Fig. 2: Motivation and framework of the proposed approach.
From: Discovery of the reward function for embodied reinforcement learning agents

a Humans observe the world and manually design a reward function, which becomes increasingly difficult as task complexity increases. b Two schemes for designing reward functions automatically. One involves learning from expert demonstrations, and the other leverages human preference labels. c Regret of policies learned with different reward functions. The red and blue lines correspond to a more and a less effective reward function, respectively. A better reward function is associated with less policy regret and faster convergence. d Overview of the proposed bilevel optimization framework for optimal reward function discovery. In the lower-level, the embodied RL agent interacts with a world model, receives reward signals, and optimizes policy. Interaction trajectories are stored in a buffer.
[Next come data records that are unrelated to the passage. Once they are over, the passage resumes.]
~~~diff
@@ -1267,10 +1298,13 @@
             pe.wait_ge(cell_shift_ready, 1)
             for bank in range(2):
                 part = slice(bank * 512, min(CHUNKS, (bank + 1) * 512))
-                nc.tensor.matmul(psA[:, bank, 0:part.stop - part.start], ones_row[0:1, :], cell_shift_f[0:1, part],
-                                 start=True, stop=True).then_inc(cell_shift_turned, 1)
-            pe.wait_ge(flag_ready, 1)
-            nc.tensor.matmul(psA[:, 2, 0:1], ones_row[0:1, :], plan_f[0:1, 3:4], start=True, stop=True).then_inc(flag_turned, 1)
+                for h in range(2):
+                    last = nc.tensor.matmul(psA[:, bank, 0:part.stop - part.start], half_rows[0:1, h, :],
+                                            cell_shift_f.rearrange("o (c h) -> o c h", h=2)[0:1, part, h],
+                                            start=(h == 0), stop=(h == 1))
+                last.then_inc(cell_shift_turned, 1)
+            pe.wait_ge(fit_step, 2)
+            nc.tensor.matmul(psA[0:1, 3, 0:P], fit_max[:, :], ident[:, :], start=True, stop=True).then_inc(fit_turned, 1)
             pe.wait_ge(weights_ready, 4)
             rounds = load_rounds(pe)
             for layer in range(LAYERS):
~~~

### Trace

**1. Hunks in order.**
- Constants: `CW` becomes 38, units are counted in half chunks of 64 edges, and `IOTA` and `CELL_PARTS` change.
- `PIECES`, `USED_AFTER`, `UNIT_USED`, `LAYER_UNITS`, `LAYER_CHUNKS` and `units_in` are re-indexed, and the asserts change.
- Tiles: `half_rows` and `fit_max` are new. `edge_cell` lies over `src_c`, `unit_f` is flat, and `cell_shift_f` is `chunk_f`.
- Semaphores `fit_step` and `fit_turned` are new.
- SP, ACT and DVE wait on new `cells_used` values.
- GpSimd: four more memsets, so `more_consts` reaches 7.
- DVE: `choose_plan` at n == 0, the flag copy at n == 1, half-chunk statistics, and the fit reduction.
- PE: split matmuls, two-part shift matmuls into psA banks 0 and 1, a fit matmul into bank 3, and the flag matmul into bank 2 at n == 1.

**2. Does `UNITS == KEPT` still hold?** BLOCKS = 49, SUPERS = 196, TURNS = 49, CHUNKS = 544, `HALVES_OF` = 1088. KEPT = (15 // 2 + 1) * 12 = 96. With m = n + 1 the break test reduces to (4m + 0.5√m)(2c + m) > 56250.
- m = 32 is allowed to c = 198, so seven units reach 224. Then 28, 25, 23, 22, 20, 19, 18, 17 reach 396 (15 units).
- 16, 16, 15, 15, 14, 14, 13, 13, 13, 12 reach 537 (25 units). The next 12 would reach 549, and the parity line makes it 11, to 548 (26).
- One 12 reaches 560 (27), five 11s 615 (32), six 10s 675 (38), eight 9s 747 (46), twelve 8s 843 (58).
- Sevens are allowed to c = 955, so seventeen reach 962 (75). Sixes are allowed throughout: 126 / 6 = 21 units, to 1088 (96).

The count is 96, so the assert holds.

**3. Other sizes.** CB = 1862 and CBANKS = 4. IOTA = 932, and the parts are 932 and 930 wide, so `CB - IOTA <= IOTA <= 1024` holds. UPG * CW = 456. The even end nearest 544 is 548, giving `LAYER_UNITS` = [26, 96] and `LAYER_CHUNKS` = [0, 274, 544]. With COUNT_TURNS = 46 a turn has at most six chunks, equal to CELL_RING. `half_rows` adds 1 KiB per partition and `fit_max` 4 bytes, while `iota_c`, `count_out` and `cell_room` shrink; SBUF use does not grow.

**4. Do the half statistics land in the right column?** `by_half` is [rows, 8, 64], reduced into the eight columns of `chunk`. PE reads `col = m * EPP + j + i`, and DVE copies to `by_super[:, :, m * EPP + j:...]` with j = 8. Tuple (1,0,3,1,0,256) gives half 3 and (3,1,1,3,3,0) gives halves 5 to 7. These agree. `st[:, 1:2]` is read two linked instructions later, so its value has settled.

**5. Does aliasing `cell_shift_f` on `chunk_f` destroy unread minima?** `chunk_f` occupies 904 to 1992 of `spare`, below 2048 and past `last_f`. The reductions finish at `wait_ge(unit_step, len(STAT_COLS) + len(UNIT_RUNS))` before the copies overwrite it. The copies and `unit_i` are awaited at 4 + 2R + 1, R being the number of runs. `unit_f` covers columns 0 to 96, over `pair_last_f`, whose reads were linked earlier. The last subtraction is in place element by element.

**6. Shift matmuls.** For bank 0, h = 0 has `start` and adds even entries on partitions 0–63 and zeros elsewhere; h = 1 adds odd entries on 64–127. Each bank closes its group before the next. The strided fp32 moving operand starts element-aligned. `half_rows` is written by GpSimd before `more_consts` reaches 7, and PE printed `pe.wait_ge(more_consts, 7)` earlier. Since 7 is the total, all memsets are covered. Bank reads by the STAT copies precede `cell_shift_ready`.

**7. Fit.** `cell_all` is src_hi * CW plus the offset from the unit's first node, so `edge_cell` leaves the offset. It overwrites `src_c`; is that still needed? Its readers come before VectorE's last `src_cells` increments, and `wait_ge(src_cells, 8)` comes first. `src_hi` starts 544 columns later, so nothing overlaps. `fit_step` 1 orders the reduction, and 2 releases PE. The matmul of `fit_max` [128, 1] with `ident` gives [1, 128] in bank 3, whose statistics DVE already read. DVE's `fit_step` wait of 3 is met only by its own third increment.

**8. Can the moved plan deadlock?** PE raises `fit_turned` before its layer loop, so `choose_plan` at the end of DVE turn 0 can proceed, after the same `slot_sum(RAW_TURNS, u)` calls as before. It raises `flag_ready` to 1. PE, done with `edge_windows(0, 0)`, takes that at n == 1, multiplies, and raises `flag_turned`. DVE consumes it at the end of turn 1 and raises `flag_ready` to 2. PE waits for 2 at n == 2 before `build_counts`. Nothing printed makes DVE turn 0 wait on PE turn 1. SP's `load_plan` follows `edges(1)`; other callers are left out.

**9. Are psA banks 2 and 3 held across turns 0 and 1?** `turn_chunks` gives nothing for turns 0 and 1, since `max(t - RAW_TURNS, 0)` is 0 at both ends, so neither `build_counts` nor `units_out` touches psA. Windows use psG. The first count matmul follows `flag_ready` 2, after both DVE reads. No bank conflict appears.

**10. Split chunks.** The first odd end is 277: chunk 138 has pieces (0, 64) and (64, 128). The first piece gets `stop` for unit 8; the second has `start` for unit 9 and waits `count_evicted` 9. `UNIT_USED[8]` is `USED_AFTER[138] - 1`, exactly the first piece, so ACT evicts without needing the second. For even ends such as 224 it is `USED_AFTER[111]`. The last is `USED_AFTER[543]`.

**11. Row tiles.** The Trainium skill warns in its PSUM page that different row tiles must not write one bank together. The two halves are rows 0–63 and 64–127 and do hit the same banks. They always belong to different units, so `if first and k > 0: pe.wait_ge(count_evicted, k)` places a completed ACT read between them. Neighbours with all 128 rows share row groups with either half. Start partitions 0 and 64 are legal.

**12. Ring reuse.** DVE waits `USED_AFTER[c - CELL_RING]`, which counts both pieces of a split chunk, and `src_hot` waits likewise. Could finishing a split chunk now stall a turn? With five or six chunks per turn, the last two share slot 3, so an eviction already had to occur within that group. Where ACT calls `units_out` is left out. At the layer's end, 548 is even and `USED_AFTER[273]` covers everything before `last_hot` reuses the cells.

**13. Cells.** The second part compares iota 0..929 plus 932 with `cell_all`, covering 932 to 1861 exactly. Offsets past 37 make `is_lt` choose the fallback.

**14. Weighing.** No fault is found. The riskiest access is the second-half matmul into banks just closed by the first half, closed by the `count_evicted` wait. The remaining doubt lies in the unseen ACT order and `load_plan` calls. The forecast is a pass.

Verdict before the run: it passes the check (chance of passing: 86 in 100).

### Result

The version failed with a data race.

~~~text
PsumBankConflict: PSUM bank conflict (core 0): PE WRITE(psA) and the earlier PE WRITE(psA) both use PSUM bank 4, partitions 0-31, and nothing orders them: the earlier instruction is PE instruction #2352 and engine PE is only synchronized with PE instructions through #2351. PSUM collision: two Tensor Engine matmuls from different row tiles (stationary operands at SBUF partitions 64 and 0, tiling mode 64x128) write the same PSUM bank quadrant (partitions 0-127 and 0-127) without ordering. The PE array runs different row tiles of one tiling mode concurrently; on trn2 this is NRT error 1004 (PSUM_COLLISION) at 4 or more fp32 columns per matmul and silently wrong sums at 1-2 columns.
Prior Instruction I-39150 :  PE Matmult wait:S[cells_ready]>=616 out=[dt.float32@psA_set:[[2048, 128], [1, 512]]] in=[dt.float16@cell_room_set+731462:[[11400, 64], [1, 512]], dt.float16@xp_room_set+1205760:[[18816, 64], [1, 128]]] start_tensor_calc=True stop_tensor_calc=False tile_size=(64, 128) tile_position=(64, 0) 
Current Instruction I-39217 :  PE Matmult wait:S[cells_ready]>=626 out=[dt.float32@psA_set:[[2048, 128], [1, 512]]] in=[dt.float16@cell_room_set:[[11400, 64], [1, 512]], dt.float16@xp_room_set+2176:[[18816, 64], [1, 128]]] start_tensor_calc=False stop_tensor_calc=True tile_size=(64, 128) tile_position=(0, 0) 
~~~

In the upper-level, a mini-batch of trajectories is sampled and decomposed into interaction steps for estimation of the policy distribution and the advantage function. The reward function is then updated via the approximated meta gradient (Theorem 2). This iterative process ensures simultaneous optimization of both the reward function and the policy of the RL agent. e Comparison of well-designed and poorly designed reward functions. A well-designed reward function assigns high rewards (represented by the arrow length) to the optimal action. A poorly designed reward function fails to distinguish the optimal action, resulting in incorrect actions by the agent. f Discovery of the optimal reward function. The reward function is randomly initialized and then learned by the proposed framework. The discovered reward function accurately identifies the optimal action and assigns an appropriate reward to each action. Specifically, higher rewards are associated with more effective actions, whereas lower rewards are assigned to less effective actions. Icons from Icons8.com.